Mao Tsé Toung : «Aucun rapport de forces n’est immuable»
D’abord le moment. Israël agresse Ghaza à la veille des élections palestiniennes, à la veille des élections israéliennes et à la veille de la prise de fonction par Barack Obama.
Les données géostratégiques ensuite. Depuis la guerre du Liban, nous savons que, pour l’Egypte et l’Arabie saoudite, l’Iran est devenu l’ennemi principal. Pour cette raison, les régimes de ces deux pays ont souscrit et couvert l’agression.
Il s’agissait de frapper un allié de l’Iran et non un mouvement de libération arabe. Ils ont immédiatement accusé le Hezbollah d’aventurisme et d’irresponsabilité. Depuis, les responsables saoudiens rencontrent ouvertement les responsables israéliens avec des poignées de main chaleureuses à l’appui. Dernier spectacle de la série, la rencontre sur le dialogue des religions à Madrid, financé par l’Arabie saoudite.

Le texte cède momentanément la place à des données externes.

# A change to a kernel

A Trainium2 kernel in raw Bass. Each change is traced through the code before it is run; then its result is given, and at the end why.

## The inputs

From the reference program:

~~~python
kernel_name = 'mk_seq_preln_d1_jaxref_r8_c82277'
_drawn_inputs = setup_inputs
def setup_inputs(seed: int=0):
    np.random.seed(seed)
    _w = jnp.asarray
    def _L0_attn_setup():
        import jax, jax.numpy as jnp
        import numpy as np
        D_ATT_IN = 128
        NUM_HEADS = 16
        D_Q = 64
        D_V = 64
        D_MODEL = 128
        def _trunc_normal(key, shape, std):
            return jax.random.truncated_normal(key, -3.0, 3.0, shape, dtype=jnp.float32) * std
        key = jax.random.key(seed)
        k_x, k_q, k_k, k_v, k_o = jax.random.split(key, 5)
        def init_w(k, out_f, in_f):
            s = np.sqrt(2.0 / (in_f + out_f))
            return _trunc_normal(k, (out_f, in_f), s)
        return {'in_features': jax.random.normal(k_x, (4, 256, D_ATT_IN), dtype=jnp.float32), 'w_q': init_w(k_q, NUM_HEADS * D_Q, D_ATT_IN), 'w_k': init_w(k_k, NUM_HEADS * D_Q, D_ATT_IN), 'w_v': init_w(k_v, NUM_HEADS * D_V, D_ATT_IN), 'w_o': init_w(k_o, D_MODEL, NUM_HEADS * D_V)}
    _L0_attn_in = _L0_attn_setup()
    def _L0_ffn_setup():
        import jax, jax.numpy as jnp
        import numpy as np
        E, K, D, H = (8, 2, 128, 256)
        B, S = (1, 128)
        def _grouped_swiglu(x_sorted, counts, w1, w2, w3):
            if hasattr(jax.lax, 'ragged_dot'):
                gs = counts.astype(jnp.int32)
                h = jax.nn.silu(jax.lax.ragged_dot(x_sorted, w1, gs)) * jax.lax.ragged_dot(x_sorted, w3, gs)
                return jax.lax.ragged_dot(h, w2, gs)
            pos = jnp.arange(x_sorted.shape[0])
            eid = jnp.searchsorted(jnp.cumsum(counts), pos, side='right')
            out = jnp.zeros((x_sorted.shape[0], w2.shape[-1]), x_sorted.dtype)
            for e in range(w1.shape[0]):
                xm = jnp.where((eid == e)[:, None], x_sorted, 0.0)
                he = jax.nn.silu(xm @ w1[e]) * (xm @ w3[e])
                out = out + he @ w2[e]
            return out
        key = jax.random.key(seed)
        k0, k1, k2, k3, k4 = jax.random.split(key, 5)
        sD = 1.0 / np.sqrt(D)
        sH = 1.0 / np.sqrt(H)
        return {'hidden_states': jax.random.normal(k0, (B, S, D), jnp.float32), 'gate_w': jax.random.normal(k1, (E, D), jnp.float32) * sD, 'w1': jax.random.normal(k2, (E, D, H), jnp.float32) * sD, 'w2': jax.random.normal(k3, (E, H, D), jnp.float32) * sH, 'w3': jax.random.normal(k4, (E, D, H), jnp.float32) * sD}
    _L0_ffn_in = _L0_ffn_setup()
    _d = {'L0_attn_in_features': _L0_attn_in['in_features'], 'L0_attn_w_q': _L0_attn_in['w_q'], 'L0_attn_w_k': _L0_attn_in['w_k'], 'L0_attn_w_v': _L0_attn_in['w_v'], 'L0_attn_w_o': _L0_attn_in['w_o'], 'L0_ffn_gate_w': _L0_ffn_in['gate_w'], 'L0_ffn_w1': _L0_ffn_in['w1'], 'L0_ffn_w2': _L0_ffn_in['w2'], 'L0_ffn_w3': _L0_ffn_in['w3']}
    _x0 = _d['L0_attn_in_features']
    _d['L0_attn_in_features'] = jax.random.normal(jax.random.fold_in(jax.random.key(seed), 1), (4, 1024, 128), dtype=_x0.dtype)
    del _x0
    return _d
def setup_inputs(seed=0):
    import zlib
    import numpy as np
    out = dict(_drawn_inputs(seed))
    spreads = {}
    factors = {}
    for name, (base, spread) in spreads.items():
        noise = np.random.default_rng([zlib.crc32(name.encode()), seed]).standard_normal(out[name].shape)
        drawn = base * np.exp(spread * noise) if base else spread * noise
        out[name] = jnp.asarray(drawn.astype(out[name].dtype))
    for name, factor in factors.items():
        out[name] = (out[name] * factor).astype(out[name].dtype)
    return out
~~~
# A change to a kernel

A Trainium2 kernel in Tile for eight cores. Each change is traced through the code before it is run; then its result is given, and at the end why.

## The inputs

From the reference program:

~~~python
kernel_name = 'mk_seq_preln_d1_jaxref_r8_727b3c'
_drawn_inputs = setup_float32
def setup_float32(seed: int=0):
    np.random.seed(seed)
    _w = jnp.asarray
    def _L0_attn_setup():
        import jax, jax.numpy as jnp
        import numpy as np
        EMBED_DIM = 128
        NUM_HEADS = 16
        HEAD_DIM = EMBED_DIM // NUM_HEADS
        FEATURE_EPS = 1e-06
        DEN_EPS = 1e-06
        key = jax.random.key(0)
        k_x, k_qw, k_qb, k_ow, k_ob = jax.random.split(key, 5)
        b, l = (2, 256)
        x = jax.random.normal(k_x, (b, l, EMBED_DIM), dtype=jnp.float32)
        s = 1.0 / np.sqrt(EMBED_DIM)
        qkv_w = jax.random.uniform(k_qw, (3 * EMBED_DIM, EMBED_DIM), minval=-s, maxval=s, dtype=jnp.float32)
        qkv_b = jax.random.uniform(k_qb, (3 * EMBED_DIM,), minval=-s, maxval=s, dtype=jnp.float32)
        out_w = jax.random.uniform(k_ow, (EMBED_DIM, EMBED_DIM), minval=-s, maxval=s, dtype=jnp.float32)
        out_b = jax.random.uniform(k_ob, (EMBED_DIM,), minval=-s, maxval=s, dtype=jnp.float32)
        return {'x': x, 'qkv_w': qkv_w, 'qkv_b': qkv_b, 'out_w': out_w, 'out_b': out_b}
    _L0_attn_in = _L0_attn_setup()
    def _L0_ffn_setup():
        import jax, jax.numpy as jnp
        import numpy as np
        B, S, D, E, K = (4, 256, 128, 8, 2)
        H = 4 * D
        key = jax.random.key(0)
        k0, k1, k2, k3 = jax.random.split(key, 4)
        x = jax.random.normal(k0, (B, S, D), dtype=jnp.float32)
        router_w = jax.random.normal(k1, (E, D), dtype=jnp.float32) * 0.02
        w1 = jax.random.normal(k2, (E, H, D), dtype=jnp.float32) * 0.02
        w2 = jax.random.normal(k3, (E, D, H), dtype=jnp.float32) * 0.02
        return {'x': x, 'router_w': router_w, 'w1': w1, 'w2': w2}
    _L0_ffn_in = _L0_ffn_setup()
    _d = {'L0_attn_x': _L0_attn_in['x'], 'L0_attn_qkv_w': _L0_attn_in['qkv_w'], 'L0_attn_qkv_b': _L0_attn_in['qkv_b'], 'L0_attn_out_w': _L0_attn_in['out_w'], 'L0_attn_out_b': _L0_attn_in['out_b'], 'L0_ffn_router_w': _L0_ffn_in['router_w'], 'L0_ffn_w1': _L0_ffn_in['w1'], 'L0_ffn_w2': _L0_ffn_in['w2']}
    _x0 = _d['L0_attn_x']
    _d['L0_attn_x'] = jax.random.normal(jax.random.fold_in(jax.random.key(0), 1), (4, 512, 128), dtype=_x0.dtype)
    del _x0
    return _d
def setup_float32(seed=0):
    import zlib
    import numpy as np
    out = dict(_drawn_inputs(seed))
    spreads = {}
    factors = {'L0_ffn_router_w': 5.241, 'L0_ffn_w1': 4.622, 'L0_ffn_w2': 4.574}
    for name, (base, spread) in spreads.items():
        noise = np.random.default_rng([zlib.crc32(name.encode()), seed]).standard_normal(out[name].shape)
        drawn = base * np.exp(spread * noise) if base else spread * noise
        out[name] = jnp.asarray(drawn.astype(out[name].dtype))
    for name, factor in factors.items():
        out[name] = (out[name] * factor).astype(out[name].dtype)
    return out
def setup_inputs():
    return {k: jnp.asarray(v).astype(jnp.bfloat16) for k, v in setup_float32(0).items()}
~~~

Depuis la guerre contre le Liban, les trois pays appartiennent à un même axe stratégique déclaré anti-iranien. La donne stratégique au Moyen-Orient a radicalement changé et Israël ne se prive plus de se présenter comme le défenseur des régimes arabes modérés contre l’Iran. Qui ne comprend pas qu’il s’agit d’une alliance stratégique, d’une amitié politique fondée sur des intérêts communs stratégiques ne peut rien comprendre aux attitudes saoudienne et égyptienne ultérieures. L’exigence de la présence de l’Autorité de Mahmoud Abbas pour ouvrir le passage de Rafah.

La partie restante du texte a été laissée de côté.